** REQUIRED ACTION **
Check every line of the entries that follow, and copy the ones containing "cols".

** Records from a dataset **
*** Block opens ***

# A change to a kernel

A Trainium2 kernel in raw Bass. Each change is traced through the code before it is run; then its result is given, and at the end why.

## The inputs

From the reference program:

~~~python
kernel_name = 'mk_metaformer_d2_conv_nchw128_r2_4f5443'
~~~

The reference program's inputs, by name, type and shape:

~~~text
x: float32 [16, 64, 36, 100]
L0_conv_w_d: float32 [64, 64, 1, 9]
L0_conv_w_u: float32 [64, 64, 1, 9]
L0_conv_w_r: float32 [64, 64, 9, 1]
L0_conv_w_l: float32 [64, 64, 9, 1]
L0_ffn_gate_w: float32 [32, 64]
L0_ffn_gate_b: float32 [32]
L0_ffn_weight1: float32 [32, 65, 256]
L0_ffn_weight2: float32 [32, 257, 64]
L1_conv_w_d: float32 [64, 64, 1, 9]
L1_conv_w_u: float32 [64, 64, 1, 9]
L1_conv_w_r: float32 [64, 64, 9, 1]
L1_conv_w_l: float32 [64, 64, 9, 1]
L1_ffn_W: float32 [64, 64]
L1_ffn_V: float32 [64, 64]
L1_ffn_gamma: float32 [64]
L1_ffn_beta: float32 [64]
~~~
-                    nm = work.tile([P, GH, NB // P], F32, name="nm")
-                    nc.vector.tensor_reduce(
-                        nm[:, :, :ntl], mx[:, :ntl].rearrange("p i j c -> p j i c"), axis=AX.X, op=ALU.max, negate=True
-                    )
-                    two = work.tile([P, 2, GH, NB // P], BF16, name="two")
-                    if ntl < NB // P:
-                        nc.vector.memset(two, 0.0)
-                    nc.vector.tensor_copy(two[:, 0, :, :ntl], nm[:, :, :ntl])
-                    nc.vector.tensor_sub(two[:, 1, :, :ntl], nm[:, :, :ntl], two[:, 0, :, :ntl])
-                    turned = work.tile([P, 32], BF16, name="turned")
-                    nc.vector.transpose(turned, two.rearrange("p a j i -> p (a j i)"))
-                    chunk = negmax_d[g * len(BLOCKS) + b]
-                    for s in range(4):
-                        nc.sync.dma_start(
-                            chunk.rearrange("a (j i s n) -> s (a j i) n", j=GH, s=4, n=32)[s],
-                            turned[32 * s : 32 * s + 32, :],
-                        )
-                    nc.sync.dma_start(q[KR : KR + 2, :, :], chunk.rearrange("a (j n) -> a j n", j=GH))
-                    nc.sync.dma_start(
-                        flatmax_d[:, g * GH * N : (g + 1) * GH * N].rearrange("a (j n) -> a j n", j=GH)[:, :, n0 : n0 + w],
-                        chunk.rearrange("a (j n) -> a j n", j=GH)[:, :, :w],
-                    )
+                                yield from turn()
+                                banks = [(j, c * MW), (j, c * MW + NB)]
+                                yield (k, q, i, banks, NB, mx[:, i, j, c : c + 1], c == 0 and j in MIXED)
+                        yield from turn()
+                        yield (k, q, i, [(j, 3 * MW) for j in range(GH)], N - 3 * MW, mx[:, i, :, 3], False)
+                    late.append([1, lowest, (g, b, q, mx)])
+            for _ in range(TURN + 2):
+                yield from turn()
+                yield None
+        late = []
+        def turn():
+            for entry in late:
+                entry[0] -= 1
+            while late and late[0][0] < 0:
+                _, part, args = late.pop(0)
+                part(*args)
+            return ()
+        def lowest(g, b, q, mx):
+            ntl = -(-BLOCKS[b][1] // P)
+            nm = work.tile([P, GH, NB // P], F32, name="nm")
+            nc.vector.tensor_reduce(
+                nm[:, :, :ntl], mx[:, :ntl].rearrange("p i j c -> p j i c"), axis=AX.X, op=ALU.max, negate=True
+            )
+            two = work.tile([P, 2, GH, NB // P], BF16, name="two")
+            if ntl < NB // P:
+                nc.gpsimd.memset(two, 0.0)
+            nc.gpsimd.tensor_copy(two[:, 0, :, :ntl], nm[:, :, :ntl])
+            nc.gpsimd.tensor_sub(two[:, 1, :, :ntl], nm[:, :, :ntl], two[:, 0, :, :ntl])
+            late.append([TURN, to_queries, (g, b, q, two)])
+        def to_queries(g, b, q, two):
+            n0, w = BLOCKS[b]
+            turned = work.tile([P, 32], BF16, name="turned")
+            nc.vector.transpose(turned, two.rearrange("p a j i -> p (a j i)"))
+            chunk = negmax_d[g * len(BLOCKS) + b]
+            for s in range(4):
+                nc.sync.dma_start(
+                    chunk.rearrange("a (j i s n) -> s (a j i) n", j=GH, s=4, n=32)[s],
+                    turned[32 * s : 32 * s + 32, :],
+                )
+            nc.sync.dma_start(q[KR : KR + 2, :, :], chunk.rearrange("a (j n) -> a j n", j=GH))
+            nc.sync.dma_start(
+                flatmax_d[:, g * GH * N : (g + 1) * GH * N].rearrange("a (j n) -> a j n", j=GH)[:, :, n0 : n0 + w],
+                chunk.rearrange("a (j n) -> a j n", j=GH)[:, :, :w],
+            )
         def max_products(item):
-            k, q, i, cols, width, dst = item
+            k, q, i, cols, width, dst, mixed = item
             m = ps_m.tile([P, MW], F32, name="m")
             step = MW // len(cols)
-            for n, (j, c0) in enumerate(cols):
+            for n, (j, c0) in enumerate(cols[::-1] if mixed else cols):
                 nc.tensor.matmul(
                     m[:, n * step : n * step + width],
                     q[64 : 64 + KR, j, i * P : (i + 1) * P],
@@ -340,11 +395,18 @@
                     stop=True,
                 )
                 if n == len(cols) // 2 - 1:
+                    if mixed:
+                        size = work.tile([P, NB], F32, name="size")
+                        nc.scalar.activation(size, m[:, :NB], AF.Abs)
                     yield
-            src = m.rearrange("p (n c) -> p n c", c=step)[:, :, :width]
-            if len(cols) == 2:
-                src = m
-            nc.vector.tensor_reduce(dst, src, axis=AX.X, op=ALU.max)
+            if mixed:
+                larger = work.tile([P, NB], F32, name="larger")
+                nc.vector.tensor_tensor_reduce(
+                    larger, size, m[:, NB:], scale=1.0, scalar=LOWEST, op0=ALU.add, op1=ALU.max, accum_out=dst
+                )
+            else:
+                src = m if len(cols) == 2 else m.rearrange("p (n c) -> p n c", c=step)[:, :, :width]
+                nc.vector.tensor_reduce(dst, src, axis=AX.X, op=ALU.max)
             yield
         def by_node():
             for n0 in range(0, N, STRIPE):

*** Block closes ***

** EXERCISE SOLUTION **
-            k, q, i, cols, width, dst = item
+            k, q, i, cols, width, dst, mixed = item
             step = MW // len(cols)
-            for n, (j, c0) in enumerate(cols):
+            for n, (j, c0) in enumerate(cols[::-1] if mixed else cols):
                 if n == len(cols) // 2 - 1:
-            if len(cols) == 2:
+                src = m if len(cols) == 2 else m.rearrange("p (n c) -> p n c", c=step)[:, :, :width]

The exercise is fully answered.